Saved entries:
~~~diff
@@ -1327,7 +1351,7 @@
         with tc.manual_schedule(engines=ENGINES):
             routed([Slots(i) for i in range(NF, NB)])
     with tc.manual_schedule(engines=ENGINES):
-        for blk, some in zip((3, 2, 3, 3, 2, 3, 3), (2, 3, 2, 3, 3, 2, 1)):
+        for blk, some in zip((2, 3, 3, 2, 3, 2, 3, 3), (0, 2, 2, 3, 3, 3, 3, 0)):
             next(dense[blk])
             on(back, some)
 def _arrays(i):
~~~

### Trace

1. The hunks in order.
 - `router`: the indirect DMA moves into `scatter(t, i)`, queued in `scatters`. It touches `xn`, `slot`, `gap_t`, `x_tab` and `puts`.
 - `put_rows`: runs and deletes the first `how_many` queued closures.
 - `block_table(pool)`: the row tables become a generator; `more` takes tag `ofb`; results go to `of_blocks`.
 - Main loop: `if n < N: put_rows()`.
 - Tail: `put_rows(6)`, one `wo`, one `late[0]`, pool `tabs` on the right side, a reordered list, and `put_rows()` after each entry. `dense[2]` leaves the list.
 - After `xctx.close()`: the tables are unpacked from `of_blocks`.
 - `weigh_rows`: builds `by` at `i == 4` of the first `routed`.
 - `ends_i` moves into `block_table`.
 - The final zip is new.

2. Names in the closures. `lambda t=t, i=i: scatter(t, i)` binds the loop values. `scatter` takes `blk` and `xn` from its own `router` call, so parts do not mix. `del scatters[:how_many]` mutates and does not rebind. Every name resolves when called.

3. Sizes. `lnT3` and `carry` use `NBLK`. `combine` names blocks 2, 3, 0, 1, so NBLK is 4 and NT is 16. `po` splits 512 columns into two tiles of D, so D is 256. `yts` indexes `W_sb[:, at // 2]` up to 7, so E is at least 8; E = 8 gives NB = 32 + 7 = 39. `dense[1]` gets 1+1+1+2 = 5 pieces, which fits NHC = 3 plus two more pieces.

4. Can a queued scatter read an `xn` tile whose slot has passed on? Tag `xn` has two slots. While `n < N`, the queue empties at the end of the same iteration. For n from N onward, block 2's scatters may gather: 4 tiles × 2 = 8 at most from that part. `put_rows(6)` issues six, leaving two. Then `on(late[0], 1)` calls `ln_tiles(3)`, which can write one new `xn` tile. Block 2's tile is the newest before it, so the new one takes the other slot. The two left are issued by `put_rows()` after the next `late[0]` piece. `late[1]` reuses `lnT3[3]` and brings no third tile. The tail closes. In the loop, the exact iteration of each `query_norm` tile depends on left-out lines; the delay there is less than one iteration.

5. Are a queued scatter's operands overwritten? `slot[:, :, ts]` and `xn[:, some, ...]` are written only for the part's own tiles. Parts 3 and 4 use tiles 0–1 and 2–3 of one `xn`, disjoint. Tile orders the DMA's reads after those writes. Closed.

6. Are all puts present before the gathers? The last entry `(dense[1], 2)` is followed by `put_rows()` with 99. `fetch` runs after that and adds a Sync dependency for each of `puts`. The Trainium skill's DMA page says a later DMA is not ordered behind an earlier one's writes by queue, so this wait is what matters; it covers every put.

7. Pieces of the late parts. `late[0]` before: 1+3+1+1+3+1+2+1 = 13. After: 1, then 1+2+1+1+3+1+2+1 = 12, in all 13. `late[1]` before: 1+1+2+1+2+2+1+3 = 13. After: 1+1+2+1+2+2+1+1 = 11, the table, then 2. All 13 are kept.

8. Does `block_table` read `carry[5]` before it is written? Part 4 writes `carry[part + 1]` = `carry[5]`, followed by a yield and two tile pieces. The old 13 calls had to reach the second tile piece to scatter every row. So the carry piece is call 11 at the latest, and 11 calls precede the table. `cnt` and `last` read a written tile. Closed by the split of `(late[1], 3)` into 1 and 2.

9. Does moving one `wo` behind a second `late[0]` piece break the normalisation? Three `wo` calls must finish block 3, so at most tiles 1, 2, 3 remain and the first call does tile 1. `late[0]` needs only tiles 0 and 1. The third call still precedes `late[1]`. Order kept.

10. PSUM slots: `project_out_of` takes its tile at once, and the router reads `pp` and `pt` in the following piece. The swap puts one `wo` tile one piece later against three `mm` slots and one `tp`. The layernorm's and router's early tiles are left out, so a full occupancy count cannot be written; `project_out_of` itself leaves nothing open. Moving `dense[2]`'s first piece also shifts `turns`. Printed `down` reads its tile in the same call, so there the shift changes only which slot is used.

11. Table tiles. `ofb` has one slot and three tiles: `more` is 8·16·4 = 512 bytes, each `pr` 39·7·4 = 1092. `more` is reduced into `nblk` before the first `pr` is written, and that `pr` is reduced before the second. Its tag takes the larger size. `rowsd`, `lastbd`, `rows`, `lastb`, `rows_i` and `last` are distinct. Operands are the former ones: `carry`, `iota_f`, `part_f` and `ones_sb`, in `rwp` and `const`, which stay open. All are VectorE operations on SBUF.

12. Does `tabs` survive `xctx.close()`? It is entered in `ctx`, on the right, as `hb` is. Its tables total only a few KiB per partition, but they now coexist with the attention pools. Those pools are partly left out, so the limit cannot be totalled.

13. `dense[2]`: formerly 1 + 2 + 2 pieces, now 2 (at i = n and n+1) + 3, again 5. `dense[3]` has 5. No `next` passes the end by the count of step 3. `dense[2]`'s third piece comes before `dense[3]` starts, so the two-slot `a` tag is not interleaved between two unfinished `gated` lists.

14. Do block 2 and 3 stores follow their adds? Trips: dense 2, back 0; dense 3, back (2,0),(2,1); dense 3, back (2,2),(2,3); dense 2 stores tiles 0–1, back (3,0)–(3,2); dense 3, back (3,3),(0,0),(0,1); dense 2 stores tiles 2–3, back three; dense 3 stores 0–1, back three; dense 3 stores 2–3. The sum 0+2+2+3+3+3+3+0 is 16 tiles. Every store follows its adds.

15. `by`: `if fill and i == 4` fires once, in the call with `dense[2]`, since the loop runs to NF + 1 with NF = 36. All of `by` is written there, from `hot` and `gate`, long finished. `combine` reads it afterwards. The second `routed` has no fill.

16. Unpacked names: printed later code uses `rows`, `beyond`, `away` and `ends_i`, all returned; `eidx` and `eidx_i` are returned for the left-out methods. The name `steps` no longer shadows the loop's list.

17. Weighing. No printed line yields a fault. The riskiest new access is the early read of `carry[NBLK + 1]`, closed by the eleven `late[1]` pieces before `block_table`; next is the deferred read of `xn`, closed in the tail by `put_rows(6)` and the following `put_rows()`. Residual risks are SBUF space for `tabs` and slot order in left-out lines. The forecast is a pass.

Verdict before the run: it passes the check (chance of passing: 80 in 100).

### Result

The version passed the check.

What you will do: State the number of lines in these entries that include the string "moves". Provide nothing beyond that number.

Worked solution: 2